By Steve Keating
(Reuters) – With a jaded sporting world looking on, the International Olympic Committee (IOC) and the athletics governing body face the moment of truth on Friday, says former World Anti-Doping Agency president Dick Pound as drug tainted Russian athletes await their fate for the Rio Games.
The International Association of Athletics Federations (IAAF) Council will meet on Friday in Vienna to decide if Russia, currently suspended from international track and field competition, will have the ban lifted clearing a path for them to compete at the Rio Olympics.
But even if granted amnesty by the IAAF the Russians will still have one more hurdle to clear with the IOC having the final say on whether they will be allowed into the Rio starting blocks.
Russia was suspended from all track and field in November after a WADA independent commission led by Pound unearthed evidence of widespread state-sponsored doping.
Pound told Reuters that both the IOC and IAAF are under tremendous scrutiny and mounting pressure from athletes, sponsors, broadcasters and fans to get the Russian decision right and restore confidence in both the sport and Olympics.
“My gut feeling is that some of the folks in the IOC bubble have no sense of the collective outrage if it makes the wrong decision,” said Pound, a Canadian lawyer and longstanding IOC member. “It is not like we are talking about Sierra Leone here.
“The Russians have the habit of doing an indoor hammer throw whenever they don’t get their way and that is what everyone is trying to avoid.
“But you forget that we got along perfectly well in Los Angeles without Russia being there the same as we did in Moscow without the U.S. being there.”
As Pound pointed out, the Olympic movement survived both a U.S. boycott of the 1980 Moscow Summer Games and a Russian decision not to take part in the 1984 Los Angeles Games.
Athletes have called for tough action and on Thursday Athletics Canada sent an open letter to IAAF president Sebastian Coe noting little progress had been made in enacting doping reforms and Russian track and field athletes should not have their suspension lifted.
“That is a fear (that Russia will escape). What I hope is the people in the right positions are going to do the right things,” said Pound.

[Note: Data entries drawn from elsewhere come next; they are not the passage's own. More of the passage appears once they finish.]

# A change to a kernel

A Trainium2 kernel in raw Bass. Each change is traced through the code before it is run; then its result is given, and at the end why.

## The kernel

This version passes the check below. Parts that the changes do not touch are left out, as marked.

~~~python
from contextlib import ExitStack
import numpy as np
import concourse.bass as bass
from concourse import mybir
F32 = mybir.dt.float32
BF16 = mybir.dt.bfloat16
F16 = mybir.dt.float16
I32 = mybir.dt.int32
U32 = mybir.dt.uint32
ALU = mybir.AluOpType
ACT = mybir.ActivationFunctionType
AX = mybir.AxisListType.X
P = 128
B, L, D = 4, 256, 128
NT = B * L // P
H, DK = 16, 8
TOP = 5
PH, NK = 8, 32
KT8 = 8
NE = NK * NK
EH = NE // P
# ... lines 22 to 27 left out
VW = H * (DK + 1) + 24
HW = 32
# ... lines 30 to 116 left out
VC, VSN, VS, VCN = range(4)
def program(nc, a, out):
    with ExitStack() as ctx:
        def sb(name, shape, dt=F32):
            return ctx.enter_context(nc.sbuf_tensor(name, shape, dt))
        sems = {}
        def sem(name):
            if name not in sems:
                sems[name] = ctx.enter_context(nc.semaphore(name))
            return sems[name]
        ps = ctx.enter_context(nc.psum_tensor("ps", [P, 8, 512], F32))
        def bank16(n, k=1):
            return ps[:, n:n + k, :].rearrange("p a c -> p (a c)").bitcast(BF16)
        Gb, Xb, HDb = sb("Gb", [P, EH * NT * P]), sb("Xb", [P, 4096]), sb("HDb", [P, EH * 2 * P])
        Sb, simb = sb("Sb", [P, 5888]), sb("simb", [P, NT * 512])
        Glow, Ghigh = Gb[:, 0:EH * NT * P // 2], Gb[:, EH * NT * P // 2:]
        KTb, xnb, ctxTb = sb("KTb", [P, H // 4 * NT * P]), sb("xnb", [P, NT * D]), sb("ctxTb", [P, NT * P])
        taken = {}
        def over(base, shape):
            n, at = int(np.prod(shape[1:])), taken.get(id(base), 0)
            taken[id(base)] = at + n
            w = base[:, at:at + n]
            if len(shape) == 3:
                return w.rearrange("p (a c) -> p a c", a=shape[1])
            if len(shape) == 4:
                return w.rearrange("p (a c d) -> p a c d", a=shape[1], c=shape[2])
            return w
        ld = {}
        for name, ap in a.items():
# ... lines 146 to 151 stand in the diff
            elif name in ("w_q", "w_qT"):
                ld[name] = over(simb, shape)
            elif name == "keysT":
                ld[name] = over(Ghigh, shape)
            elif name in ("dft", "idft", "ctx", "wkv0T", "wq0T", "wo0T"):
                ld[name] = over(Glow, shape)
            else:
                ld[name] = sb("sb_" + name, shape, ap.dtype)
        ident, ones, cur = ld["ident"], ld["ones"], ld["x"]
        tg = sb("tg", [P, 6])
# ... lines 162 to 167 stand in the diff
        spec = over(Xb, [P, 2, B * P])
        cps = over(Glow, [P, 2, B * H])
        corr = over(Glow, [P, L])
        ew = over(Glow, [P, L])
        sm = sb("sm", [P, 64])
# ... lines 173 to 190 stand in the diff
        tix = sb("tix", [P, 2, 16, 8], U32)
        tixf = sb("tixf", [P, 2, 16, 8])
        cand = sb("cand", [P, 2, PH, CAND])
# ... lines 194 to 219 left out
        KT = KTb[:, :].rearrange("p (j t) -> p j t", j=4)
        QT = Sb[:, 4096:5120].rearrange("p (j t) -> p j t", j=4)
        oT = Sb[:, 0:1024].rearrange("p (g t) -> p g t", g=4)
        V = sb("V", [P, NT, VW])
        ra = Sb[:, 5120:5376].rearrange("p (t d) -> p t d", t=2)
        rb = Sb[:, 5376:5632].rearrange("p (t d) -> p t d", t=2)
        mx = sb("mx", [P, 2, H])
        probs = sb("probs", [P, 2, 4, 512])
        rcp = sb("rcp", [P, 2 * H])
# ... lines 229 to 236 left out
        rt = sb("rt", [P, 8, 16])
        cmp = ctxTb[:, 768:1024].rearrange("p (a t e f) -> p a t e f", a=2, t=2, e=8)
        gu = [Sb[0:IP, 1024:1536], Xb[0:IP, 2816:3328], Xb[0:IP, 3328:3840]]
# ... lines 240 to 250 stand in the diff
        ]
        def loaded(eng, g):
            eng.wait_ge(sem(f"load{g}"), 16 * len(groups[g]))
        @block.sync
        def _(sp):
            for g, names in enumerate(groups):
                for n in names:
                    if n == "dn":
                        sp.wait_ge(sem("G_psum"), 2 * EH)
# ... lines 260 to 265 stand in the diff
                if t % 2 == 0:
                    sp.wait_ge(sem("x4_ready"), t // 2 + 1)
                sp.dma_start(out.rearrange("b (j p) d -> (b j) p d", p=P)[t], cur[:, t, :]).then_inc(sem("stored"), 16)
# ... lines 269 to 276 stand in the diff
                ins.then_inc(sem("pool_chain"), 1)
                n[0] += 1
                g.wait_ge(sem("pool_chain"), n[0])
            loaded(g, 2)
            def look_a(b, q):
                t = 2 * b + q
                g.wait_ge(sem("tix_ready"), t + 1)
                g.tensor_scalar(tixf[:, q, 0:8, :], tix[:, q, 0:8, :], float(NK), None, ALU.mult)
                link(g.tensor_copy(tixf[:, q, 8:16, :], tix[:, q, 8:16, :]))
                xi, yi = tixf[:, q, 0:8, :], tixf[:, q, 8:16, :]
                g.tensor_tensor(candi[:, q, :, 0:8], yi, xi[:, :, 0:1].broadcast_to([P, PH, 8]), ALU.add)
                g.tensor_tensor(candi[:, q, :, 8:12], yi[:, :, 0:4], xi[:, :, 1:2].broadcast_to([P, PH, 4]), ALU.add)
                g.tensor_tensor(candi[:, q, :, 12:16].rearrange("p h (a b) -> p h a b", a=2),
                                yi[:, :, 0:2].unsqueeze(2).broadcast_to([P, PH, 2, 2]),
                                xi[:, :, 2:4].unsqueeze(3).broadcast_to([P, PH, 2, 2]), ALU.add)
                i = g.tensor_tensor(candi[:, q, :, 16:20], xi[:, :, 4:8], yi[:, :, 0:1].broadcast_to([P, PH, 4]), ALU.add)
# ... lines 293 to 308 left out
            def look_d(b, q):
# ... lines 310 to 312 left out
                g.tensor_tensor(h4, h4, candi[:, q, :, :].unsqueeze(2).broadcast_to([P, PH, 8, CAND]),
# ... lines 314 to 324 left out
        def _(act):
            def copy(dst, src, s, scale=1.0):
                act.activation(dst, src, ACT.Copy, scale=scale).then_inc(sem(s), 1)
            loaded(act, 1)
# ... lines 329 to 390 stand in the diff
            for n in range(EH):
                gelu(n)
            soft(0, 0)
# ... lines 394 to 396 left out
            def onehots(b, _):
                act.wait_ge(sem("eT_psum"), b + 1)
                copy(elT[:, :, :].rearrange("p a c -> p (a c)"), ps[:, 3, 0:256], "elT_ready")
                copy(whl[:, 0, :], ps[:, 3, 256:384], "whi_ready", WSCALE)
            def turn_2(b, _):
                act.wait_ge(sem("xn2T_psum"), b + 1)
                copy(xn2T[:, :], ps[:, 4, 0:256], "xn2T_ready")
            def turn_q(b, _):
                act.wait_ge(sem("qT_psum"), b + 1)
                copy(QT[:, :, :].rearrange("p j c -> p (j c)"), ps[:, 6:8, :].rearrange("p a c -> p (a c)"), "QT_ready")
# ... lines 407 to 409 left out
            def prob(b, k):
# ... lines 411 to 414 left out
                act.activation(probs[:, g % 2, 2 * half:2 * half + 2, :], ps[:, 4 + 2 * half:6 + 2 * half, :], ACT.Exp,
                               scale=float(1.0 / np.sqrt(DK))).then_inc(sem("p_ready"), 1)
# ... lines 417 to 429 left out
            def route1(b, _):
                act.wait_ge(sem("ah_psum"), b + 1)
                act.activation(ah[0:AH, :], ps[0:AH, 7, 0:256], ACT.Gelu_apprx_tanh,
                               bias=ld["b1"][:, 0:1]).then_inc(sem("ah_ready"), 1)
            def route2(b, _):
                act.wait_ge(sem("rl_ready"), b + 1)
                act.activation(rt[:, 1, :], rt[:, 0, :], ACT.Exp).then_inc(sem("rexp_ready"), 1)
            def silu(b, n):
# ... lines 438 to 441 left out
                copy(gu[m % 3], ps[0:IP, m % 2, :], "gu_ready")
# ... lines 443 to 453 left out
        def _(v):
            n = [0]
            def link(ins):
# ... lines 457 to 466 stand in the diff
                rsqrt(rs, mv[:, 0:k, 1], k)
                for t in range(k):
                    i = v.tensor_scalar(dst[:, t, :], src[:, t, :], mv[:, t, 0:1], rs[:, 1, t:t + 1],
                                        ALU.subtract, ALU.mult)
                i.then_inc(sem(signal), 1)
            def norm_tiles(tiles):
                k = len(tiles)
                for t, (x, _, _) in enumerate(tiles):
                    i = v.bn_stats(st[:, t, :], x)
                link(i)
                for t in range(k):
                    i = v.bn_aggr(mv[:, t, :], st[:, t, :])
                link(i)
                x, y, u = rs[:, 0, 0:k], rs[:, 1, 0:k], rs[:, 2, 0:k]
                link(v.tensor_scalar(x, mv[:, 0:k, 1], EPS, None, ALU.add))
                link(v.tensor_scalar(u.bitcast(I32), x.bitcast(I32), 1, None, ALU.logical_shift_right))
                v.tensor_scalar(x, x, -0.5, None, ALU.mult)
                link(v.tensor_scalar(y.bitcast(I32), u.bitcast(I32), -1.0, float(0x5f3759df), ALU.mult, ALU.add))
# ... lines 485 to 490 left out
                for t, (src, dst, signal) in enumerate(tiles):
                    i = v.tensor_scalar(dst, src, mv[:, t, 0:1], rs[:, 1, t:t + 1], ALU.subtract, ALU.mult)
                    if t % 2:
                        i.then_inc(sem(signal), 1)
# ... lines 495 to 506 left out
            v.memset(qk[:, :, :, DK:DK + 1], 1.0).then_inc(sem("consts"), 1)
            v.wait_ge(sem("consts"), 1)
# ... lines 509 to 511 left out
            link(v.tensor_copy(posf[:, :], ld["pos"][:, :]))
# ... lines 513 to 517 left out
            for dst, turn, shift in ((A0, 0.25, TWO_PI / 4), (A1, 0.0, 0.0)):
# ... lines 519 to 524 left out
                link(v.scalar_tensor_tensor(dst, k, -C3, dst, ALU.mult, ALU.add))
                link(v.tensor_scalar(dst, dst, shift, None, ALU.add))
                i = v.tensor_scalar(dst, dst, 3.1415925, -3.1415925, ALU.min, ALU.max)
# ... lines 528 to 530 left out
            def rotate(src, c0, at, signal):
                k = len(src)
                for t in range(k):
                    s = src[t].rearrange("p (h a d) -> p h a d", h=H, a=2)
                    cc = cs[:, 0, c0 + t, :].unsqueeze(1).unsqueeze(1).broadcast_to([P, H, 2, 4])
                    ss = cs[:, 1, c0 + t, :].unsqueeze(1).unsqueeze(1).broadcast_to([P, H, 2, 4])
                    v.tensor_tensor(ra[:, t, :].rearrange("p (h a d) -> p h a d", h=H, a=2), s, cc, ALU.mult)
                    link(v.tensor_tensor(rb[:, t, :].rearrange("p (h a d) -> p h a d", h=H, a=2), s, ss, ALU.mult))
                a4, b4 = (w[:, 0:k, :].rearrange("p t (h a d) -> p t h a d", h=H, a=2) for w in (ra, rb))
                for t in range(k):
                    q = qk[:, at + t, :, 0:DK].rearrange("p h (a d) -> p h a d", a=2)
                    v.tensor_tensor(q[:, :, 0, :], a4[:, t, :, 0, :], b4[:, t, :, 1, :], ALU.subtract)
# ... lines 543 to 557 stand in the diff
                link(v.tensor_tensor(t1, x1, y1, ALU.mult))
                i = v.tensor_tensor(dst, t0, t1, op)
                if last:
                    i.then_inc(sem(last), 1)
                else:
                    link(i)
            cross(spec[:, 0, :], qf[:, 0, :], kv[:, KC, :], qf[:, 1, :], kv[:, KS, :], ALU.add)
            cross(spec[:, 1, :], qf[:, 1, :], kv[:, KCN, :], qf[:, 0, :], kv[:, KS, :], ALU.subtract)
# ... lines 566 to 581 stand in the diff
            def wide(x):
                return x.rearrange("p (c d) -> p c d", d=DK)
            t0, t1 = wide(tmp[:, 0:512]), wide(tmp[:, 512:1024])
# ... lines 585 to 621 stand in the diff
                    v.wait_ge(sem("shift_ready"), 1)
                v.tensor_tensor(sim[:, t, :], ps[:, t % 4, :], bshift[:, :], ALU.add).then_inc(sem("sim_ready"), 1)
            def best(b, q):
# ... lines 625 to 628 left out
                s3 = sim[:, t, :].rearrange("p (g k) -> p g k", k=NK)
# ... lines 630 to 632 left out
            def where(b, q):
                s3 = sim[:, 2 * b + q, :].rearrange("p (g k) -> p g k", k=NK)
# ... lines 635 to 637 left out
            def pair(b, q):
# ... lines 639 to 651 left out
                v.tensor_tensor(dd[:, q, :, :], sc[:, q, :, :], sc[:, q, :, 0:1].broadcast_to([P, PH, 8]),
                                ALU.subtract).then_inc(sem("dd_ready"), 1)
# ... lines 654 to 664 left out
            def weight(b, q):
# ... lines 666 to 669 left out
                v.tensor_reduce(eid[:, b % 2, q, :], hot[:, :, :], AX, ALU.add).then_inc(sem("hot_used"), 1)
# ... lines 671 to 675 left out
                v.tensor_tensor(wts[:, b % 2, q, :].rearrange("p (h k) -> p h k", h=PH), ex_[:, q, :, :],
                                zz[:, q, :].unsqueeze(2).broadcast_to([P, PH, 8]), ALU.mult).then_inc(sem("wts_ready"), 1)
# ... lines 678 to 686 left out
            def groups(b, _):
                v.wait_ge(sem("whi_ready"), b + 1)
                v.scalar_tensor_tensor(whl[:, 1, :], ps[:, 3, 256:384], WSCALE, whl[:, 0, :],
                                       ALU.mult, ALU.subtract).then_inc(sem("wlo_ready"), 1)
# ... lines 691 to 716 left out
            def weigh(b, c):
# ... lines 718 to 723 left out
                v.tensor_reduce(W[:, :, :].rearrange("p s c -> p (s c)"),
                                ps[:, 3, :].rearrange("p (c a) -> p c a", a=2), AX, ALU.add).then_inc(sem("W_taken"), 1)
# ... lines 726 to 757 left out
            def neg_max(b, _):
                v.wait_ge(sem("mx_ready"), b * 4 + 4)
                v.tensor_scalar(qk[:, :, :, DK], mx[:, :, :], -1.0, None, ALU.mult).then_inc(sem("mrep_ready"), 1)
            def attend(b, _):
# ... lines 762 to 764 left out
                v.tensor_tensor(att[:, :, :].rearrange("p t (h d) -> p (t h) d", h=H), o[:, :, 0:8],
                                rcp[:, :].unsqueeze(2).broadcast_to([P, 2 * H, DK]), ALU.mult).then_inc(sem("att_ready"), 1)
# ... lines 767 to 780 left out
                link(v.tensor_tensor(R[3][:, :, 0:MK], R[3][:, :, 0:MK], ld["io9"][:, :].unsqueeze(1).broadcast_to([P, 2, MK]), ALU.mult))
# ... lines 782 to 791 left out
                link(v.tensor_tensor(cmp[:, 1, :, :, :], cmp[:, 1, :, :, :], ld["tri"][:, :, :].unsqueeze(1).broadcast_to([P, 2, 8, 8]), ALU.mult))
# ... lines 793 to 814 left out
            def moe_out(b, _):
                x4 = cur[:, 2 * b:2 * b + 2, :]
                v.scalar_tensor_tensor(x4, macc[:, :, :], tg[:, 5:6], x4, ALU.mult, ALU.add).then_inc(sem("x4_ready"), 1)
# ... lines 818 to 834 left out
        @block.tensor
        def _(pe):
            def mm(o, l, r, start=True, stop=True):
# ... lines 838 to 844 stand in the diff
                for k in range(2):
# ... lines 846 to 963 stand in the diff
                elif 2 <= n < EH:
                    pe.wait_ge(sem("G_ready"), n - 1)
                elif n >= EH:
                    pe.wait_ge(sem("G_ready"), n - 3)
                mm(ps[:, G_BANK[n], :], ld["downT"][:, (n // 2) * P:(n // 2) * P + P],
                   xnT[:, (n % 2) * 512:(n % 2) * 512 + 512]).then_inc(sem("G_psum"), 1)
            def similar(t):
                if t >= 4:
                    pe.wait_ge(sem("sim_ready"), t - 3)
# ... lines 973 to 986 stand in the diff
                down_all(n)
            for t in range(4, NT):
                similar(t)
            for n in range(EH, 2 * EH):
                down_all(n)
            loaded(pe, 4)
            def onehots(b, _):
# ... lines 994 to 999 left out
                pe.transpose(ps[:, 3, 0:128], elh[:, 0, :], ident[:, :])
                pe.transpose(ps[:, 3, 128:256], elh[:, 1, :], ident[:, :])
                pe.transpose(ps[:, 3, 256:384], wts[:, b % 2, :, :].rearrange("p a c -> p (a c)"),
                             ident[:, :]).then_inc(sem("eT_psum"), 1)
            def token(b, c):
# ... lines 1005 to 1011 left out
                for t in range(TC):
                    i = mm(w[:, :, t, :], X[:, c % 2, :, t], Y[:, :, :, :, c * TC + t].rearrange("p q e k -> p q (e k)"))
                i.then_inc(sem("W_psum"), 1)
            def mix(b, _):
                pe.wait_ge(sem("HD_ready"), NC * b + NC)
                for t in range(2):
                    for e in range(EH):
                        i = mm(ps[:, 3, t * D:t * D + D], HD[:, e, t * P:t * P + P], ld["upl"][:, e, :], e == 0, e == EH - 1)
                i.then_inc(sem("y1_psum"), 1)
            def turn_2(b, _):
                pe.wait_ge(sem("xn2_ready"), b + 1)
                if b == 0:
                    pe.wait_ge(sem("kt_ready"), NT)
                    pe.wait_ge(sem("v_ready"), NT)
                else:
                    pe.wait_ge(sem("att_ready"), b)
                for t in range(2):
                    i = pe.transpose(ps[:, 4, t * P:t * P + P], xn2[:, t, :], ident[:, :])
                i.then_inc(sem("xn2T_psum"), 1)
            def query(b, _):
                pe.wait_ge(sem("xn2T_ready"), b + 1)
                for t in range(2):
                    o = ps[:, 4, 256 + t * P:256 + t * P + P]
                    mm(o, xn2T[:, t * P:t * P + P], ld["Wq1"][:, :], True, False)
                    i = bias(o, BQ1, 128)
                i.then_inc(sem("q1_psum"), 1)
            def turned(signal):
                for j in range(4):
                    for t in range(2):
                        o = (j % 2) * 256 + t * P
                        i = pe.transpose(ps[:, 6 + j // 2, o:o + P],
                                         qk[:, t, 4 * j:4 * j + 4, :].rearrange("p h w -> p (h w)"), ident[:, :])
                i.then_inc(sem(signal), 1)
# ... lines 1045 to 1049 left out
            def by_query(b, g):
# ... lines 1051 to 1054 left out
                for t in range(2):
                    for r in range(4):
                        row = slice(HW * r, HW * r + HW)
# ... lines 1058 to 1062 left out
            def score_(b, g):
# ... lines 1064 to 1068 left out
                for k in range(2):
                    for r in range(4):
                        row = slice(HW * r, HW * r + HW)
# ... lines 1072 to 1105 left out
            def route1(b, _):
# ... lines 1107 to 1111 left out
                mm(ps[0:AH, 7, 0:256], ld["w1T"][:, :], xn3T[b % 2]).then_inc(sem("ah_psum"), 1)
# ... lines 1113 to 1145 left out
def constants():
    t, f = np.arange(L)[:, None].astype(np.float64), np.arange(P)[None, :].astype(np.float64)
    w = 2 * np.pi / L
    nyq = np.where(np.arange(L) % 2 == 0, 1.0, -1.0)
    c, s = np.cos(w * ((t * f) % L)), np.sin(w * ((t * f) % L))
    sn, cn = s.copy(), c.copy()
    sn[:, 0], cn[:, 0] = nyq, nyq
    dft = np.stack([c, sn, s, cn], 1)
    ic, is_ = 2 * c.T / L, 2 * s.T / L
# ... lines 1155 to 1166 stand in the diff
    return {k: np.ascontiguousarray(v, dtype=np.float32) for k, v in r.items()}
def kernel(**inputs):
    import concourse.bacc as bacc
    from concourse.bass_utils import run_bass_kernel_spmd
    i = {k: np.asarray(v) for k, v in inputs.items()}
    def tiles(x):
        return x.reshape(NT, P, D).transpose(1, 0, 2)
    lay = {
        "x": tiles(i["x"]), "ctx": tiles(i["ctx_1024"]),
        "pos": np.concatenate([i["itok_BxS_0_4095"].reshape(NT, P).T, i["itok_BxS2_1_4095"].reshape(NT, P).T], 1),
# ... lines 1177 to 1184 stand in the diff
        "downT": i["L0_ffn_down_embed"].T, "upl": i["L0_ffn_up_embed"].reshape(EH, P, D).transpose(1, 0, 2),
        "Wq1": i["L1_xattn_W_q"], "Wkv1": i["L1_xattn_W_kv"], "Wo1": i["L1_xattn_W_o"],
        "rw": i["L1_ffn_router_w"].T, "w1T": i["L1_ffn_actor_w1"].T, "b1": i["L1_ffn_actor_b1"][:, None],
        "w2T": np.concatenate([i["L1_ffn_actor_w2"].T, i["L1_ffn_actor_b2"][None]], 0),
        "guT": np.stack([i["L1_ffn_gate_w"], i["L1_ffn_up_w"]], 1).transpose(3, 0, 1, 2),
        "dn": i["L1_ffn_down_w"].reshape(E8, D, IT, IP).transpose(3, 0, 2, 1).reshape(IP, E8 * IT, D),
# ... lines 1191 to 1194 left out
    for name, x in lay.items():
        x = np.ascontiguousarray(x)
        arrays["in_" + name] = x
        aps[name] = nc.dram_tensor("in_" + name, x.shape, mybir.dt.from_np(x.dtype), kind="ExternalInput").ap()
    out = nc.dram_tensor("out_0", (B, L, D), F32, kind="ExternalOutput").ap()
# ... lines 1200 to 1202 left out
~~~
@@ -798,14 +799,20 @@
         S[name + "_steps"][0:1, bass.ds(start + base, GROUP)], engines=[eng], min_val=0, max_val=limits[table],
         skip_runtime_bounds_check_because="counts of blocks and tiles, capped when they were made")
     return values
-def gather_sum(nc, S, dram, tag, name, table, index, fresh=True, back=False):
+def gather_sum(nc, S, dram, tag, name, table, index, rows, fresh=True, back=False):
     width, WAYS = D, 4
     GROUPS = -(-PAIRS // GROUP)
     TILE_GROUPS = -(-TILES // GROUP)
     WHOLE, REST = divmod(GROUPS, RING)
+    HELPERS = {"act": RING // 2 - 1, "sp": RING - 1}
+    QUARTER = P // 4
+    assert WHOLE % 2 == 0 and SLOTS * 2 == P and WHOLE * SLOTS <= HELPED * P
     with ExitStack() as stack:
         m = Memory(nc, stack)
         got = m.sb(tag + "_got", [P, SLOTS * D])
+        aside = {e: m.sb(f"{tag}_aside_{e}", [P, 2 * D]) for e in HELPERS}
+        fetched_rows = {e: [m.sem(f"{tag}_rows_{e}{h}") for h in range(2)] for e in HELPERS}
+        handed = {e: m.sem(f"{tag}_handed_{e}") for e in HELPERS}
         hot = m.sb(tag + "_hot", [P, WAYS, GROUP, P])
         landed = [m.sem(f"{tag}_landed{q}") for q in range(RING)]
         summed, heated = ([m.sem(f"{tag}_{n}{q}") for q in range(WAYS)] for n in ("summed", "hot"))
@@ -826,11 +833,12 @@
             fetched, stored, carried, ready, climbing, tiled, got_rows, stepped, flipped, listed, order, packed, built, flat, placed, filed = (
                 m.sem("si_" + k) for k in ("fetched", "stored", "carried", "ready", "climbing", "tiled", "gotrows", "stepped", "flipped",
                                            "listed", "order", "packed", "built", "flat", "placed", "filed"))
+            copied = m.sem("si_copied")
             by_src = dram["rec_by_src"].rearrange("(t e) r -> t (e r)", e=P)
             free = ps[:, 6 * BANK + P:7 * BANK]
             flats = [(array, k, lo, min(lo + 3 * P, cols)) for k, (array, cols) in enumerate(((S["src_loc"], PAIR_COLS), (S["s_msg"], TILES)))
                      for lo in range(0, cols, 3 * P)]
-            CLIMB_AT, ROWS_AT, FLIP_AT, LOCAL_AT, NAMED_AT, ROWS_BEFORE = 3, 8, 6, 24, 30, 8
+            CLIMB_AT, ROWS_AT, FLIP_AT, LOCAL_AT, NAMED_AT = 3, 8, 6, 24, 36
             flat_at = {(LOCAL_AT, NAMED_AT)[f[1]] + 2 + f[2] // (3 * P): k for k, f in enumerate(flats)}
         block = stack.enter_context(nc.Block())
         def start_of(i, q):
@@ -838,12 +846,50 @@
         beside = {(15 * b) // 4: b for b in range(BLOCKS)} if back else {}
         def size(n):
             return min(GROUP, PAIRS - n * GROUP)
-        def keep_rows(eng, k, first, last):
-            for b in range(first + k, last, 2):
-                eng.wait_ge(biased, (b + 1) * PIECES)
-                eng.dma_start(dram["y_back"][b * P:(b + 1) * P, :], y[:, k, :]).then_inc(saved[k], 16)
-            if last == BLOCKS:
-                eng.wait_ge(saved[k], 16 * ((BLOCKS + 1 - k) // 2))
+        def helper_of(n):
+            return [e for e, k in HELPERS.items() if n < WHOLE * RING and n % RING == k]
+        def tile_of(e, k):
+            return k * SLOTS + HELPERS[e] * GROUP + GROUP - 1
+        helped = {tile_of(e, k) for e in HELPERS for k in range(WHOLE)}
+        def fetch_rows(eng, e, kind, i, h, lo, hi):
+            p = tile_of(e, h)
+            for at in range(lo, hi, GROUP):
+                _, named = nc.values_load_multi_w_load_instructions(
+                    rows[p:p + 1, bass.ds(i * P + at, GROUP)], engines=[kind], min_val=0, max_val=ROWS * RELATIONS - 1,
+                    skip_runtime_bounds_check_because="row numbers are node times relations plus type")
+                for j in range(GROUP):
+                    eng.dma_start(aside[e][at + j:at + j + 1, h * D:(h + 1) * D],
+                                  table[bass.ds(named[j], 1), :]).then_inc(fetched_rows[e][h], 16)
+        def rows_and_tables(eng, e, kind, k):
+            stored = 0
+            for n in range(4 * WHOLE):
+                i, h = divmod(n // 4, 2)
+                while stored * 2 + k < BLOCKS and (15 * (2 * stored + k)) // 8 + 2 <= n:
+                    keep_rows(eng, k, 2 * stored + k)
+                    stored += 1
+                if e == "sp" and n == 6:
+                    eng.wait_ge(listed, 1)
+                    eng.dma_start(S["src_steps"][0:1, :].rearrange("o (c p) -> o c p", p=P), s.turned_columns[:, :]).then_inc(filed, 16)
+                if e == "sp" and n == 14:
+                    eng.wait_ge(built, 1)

“You hope first of all that this (IAAF) Task Force will take into account not only the report my little group did but the additional information that came out in the ARD program and the WADA report (on Wednesday).”
Since Pound tabled his report late last year more allegations of widespread doping within Russia have surfaced leading to more investigations.
Russian hopes of having the ban lifted suffered a blow on Wednesday when WADA released a damning report that detailed failed drug tests and the obstruction of doping control officers.
According to the report, Russian athletes returned 52 adverse findings, including 49 for meldonium. It also said there were 23 missed tests, which the report called “significant”, 111 whereabouts failures and 736 tests were declined or cancelled.
The report also noted that testers were routinely obstructed from gaining access to athletes who used military cities as the location for their whereabouts, knowing testers would need special permission to gain access.
“You’re hiding your athletes in closed military cities, it takes 30 days to get permission to get in there. Who do they think they are kidding?” said Pound. “They are underlining the fact they are the masters of their own problems.
“We said, ‘look if you go 120 percent with all your power and get right on with it you have a fighting chance (of being in Rio), but that’s all.’
“All the time they spent denying it, saying it was all a plot and purporting to change, they wasted the opportunity. Not to bring about a cultural change, because that is going to take time, but at least conduct change that would give people some degree of confidence.”